Other critics were not so perceptive. Owen Gleiberman, in Entertainment Weekly, summarized his review by writing, “The Insider is a good but far from great movie because it portrays truth telling in America as far more imperiled than it is.”  The success of The Insider gave us a wave of corporate whistleblower movies, like Erin Brokovich (2000), The Constant Gardener (2005), Michael Clayton (2007), and The Informant! (2009), while the late teens gave us government-centric versions focused on how the War on Terror had been conducted in the decade prior, like Snowden (2016), Official Secrets (2016) and The Report (2019). 

While, officially, whistleblowers have a protected status, The Insider shows how this is undermined by confidentiality agreements, lawsuits, and corporate misdeeds. As 60 Minutes prepares to air Mike Wallace’s interview with Wigand, they face pressure from CBS corporate to kill the story. Their motivation? In part, a pending sale of CBS to Westinghouse, the profitability of which could be jeopardized by a legal action by the tobacco industry. Tellingly, both the president of CBS News and their chief legal counsel stand to become wealthy from the sale and are motivated not to put it at risk. 

Nor is The Insider a movie where the good guys win. While Wigard’s actions–and additional reporting by The Wall Street Journal and litigation by many states Attorneys Generaldid result in a massive settlement against the tobacco industry, CBS lost. Bergman felt that 60 Minutes had been forever tarnished by the experience (he would go on to create an alliance between  The New York Times and PBS’ Frontline), and 25 years later the reputation and impact of network news has declined sharply. Network television isn’t the megaphone it used to be. Investigative journalism is in peril due to media consolidation under large corporations and that audiences are more fractured than ever before. And that is before factoring in the way social media algorithms and 24 hour news channels choose what stories to surface. 

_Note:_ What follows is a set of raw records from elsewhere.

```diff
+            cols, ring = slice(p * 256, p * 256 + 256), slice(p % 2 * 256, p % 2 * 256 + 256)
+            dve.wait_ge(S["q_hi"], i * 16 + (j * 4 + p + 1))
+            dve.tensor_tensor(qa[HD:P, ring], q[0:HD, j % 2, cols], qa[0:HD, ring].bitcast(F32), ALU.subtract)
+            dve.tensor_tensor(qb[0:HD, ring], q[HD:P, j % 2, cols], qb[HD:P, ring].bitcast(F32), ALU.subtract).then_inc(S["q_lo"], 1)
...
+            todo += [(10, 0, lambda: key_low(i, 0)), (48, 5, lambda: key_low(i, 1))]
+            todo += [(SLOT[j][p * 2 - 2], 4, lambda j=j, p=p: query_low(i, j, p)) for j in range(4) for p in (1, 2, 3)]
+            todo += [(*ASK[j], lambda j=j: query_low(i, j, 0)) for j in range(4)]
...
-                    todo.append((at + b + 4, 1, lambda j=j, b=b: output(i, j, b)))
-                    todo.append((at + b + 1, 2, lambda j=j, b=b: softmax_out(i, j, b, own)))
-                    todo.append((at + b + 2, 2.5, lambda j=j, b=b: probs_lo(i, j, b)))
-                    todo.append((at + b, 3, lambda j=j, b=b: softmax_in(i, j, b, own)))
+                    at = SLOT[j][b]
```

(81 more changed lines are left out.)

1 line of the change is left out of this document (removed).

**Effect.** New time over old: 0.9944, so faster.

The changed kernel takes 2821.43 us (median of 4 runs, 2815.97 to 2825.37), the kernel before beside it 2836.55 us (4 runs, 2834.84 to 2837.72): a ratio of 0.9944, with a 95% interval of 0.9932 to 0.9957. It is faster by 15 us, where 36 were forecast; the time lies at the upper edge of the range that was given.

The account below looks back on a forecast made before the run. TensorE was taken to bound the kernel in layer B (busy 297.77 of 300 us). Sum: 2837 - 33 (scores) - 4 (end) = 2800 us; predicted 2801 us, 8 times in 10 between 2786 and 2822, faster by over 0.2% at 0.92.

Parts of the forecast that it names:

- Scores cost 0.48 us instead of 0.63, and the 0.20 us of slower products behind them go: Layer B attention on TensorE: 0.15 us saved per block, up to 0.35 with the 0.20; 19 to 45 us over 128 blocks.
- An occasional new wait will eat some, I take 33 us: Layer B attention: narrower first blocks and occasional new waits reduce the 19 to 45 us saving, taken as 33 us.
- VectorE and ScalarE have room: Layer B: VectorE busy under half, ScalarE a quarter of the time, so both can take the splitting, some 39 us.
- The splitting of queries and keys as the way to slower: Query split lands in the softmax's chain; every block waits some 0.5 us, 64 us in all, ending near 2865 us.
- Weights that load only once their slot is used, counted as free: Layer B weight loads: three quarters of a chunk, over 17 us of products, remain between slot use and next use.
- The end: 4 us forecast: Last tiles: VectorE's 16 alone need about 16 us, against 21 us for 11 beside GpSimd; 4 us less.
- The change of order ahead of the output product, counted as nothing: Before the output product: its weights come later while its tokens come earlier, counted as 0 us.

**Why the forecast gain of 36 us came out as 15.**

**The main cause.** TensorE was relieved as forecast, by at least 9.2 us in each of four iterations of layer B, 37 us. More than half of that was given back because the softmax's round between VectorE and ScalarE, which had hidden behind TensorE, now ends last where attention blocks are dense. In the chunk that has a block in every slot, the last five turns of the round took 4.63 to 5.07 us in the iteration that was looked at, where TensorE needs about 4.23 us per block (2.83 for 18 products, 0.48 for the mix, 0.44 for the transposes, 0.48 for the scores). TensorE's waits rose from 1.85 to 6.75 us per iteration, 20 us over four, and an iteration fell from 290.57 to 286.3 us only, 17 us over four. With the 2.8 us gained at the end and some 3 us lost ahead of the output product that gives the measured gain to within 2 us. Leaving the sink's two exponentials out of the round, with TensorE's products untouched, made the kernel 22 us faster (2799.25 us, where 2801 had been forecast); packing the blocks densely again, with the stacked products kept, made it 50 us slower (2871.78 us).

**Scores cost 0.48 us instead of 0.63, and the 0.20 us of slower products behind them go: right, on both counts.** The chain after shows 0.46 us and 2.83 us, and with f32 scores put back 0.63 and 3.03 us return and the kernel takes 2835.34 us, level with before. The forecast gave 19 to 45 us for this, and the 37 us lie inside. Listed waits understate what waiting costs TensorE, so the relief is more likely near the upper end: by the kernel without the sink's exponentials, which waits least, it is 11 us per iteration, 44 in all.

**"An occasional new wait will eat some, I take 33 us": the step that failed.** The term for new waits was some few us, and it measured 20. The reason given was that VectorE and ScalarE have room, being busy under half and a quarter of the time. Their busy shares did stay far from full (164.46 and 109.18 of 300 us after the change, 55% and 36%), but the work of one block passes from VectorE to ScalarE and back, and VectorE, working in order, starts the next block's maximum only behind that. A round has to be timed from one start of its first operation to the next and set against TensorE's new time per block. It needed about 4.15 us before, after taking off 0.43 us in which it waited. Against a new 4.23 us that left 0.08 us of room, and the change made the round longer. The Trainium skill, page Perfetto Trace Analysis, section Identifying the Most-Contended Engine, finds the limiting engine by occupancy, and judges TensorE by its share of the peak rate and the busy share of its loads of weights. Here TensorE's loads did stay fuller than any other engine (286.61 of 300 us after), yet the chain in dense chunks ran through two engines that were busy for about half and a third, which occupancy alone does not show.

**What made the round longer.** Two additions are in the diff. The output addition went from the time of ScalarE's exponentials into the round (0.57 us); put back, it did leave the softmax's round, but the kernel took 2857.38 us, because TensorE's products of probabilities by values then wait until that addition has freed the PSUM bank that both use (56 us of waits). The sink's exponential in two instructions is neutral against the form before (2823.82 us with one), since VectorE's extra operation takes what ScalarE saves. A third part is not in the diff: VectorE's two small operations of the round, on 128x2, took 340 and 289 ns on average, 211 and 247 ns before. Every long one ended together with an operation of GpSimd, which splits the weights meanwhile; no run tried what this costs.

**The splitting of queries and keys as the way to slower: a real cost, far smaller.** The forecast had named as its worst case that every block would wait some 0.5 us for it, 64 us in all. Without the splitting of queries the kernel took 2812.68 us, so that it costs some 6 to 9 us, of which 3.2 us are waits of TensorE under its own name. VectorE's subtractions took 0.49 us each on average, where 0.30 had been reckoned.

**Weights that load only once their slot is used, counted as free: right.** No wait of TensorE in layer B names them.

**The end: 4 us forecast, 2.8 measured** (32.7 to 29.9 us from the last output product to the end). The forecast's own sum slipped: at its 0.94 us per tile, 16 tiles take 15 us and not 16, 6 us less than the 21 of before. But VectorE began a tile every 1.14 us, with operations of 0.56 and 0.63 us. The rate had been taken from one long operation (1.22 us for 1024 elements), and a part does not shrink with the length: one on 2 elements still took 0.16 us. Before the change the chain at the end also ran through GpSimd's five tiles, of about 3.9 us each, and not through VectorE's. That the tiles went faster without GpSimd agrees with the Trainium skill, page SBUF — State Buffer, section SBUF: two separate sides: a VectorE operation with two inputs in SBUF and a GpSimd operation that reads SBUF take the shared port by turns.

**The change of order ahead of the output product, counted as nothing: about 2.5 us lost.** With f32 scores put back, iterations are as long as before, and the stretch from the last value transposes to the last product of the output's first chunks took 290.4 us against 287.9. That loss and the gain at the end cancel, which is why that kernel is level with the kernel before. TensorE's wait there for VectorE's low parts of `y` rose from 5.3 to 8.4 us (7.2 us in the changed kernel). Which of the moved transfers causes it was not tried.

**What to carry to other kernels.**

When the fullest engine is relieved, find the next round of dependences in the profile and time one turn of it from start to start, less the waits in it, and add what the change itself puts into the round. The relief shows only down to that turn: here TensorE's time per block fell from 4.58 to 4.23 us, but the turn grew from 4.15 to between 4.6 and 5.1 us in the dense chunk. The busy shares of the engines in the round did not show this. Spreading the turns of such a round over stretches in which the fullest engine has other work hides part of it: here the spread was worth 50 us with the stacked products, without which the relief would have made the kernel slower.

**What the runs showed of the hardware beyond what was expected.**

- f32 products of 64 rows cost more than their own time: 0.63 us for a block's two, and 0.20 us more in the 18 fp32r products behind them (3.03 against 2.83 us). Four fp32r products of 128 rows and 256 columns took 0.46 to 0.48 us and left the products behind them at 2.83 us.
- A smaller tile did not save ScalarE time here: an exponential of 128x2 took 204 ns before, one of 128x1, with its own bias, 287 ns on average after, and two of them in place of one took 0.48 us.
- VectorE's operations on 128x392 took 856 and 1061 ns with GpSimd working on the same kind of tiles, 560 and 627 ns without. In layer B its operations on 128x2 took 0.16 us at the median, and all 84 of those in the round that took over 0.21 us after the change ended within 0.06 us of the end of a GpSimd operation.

In 1996, when The Insider takes place, corporations and other political actors had less levers to pull for controlling information, often using physical and legal intimidation. Brown & Williamson also fed a 500 page take down dossier on Wigard to The Wall Street Journal in order to attempt to discredit him. While the newspaper recognized the dossier as a smear campaign, disinformation campaigns are cheaper and more effective thanks to the Internet. In 2022, Eileen Donahoe, executive director of Stanford’s Global Digital Policy Incubator and former U.S. Ambassador to the UN Human Rights Council said in an online commentary published by the Stanford’s Cyber Policy Center, “Democratic governments are now seized with the fact that digital information platforms have been exploited by malign actors to spread propaganda and disinformation, wreaking havoc on democratic elections and eroding trust in the digital information realm.” It extends beyond QAnon and Pizzagate and into things like the COVID-19 pandemic and the Johnny Depp/Amber Heard trial. The truth has never been more valuable, and in a time where two Boeing whistleblowers have died in close proximity to them speaking out about the neglect by the corporation and Jeff Bezos interfering in the day-to-day operations of The Washington Post, it makes me angry that The Insider remains as relevant as ever.